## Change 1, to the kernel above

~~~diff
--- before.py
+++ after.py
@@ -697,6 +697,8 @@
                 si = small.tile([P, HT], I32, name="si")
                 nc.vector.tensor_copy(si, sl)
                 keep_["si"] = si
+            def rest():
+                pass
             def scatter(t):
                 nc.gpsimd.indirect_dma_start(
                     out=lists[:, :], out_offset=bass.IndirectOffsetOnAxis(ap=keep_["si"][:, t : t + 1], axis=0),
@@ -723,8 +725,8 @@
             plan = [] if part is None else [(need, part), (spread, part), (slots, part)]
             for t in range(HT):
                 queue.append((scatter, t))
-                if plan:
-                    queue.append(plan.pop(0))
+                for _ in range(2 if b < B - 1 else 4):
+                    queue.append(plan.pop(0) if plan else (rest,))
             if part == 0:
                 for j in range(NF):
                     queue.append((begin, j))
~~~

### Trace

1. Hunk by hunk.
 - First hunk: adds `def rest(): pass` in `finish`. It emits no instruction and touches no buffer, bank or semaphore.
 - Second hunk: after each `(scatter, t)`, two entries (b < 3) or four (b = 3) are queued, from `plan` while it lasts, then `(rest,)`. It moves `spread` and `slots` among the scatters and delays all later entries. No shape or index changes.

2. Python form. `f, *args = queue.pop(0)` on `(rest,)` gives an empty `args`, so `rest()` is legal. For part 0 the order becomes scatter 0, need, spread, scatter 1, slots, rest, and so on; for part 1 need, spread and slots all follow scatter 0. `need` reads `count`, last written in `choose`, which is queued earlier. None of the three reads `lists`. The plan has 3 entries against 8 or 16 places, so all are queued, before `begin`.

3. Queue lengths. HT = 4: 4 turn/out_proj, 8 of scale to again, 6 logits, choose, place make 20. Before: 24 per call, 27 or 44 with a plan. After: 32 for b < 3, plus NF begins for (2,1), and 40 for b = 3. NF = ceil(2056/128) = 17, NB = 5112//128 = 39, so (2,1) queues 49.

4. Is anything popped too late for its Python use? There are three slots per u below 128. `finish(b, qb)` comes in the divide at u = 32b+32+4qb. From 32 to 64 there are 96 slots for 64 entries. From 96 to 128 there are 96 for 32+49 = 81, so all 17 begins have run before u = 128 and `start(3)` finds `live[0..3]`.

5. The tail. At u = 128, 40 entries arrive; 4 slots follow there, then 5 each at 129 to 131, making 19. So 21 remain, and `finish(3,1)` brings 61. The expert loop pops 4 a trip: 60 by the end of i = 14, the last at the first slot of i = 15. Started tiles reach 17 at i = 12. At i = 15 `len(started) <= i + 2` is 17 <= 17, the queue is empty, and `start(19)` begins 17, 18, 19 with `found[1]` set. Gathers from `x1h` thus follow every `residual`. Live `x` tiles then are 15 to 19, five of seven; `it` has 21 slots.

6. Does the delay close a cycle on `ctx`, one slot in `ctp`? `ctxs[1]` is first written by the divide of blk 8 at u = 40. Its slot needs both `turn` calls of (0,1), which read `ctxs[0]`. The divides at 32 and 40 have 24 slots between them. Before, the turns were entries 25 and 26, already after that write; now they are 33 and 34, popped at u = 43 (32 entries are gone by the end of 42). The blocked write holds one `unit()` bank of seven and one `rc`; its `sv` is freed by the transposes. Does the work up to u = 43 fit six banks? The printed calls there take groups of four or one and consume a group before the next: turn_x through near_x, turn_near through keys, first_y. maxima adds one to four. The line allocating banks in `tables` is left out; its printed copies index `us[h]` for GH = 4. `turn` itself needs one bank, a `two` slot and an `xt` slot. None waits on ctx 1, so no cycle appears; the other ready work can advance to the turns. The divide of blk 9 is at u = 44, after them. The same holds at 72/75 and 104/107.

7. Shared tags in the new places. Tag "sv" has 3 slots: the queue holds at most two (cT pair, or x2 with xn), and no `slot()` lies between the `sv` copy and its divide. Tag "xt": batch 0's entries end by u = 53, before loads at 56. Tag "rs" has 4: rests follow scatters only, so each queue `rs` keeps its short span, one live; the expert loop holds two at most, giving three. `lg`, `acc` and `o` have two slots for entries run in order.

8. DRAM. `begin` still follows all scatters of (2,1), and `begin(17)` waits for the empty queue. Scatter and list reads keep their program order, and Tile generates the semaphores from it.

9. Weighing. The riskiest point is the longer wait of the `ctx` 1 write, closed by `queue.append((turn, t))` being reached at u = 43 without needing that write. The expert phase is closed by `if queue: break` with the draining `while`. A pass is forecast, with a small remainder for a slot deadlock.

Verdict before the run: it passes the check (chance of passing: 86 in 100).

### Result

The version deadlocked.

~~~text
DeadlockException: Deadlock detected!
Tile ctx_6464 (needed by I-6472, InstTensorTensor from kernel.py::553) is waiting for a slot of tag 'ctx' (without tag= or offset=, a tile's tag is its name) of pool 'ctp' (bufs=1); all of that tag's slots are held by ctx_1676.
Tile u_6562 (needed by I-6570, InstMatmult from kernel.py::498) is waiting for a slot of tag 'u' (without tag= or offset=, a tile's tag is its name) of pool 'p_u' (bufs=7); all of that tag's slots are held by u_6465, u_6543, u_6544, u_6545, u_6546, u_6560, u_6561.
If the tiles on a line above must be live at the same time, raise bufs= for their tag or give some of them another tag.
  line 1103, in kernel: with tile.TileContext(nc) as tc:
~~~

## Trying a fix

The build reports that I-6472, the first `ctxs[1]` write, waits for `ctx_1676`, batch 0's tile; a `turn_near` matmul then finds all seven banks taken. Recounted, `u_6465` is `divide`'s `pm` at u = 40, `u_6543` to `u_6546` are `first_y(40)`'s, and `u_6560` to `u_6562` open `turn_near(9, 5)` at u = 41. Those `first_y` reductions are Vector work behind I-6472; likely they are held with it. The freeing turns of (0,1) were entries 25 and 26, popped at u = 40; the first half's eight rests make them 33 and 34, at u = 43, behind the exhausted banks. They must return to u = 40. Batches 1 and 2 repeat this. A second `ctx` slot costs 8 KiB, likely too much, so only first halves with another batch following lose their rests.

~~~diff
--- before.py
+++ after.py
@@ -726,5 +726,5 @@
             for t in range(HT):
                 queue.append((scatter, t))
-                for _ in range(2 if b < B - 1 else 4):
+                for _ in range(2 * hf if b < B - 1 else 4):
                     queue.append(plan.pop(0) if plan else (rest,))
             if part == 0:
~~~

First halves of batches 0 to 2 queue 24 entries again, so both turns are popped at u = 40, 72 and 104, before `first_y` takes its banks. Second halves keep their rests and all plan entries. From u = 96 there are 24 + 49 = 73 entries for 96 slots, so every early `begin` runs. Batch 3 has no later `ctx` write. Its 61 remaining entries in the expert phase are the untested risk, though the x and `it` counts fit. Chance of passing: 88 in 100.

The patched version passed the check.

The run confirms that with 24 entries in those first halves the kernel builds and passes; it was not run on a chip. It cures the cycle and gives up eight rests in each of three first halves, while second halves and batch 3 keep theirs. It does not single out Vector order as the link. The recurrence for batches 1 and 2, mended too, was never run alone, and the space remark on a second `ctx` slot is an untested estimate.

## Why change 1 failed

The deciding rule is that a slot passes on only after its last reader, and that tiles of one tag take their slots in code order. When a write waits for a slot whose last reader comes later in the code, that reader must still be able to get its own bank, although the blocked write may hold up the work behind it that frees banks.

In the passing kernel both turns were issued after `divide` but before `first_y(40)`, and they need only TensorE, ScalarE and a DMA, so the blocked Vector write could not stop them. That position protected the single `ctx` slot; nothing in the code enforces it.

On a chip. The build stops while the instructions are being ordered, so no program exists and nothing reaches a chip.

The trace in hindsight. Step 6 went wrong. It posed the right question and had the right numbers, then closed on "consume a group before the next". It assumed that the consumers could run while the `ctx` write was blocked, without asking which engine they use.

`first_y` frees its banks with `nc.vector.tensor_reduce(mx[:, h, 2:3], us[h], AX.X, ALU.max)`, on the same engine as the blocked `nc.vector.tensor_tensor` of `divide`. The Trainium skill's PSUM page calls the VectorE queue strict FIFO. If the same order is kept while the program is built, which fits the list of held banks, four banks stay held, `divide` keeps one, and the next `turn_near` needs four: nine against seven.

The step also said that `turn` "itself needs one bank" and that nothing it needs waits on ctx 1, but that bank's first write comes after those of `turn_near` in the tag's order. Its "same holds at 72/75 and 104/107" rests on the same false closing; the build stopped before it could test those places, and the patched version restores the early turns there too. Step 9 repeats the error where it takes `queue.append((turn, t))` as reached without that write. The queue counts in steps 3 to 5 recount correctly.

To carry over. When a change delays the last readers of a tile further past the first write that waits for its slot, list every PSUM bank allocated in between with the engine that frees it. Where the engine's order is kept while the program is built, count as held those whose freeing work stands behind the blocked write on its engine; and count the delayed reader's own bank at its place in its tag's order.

__________________________________________________

DIRECTIONS:
After locating the line holding "- Second hunk: after" above, output exactly that line and every line after it through the line holding "5. The tail.". Include nothing else.

TASK ANSWER:
 - Second hunk: after each `(scatter, t)`, two entries (b < 3) or four (b = 3) are queued, from `plan` while it lasts, then `(rest,)`. It moves `spread` and `slots` among the scatters and delays all later entries. No shape or index changes.

2. Python form. `f, *args = queue.pop(0)` on `(rest,)` gives an empty `args`, so `rest()` is legal. For part 0 the order becomes scatter 0, need, spread, scatter 1, slots, rest, and so on; for part 1 need, spread and slots all follow scatter 0. `need` reads `count`, last written in `choose`, which is queued earlier. None of the three reads `lists`. The plan has 3 entries against 8 or 16 places, so all are queued, before `begin`.

3. Queue lengths. HT = 4: 4 turn/out_proj, 8 of scale to again, 6 logits, choose, place make 20. Before: 24 per call, 27 or 44 with a plan. After: 32 for b < 3, plus NF begins for (2,1), and 40 for b = 3. NF = ceil(2056/128) = 17, NB = 5112//128 = 39, so (2,1) queues 49.

4. Is anything popped too late for its Python use? There are three slots per u below 128. `finish(b, qb)` comes in the divide at u = 32b+32+4qb. From 32 to 64 there are 96 slots for 64 entries. From 96 to 128 there are 96 for 32+49 = 81, so all 17 begins have run before u = 128 and `start(3)` finds `live[0..3]`.

5. The tail. At u = 128, 40 entries arrive; 4 slots follow there, then 5 each at 129 to 131, making 19. So 21 remain, and `finish(3,1)` brings 61. The expert loop pops 4 a trip: 60 by the end of i = 14, the last at the first slot of i = 15. Started tiles reach 17 at i = 12. At i = 15 `len(started) <= i + 2` is 17 <= 17, the queue is empty, and `start(19)` begins 17, 18, 19 with `found[1]` set. Gathers from `x1h` thus follow every `residual`. Live `x` tiles then are 15 to 19, five of seven; `it` has 21 slots.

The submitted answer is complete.